**Work required**
Match the word "tokens". Return each line of the data below where it appears.

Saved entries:
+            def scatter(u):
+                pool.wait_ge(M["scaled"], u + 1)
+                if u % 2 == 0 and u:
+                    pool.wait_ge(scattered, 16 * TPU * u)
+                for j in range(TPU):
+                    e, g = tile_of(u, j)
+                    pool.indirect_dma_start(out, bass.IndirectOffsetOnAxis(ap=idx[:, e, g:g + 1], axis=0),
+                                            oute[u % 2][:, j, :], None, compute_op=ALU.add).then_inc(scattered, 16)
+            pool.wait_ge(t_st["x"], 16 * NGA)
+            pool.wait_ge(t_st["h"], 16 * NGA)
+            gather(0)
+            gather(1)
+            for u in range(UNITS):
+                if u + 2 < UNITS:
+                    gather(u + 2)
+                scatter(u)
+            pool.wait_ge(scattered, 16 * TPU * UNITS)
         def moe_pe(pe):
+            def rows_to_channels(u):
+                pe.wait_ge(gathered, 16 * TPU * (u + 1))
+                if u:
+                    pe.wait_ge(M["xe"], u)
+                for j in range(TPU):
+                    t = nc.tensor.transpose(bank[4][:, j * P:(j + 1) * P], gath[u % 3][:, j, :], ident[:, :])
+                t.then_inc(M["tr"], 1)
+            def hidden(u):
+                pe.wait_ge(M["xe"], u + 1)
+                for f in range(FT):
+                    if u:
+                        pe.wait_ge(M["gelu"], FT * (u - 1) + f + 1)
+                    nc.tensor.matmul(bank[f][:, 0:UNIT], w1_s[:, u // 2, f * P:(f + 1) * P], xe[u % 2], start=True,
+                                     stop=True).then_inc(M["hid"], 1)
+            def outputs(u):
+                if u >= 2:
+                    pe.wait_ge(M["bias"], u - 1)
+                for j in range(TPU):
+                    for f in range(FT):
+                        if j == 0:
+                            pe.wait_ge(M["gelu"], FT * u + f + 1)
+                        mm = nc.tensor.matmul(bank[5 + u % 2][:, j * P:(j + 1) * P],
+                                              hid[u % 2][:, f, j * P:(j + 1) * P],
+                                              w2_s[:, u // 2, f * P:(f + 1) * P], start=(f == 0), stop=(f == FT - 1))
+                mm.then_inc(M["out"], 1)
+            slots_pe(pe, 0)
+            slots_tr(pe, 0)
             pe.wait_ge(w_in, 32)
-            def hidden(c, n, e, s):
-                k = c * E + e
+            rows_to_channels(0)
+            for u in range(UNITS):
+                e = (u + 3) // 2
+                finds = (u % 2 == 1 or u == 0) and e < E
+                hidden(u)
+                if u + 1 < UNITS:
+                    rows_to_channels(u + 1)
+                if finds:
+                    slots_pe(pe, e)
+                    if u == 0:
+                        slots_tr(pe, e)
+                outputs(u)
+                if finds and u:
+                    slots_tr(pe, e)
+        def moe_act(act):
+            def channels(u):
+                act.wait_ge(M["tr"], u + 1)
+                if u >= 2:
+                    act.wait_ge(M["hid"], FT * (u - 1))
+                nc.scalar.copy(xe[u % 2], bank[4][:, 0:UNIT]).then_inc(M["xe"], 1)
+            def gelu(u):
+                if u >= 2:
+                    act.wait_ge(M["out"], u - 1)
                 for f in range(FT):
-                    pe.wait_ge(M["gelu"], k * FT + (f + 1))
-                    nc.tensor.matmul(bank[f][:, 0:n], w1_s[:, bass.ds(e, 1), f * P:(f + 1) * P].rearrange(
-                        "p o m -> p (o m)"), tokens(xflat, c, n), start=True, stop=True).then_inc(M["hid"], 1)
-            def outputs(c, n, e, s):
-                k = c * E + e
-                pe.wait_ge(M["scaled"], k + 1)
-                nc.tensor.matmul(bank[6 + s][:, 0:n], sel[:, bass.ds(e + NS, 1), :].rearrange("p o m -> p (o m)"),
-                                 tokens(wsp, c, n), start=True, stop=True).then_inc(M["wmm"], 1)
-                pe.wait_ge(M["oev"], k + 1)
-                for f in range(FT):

**Result**
-                        "p o m -> p (o m)"), tokens(xflat, c, n), start=True, stop=True).then_inc(M["hid"], 1)
-                                 tokens(wsp, c, n), start=True, stop=True).then_inc(M["wmm"], 1)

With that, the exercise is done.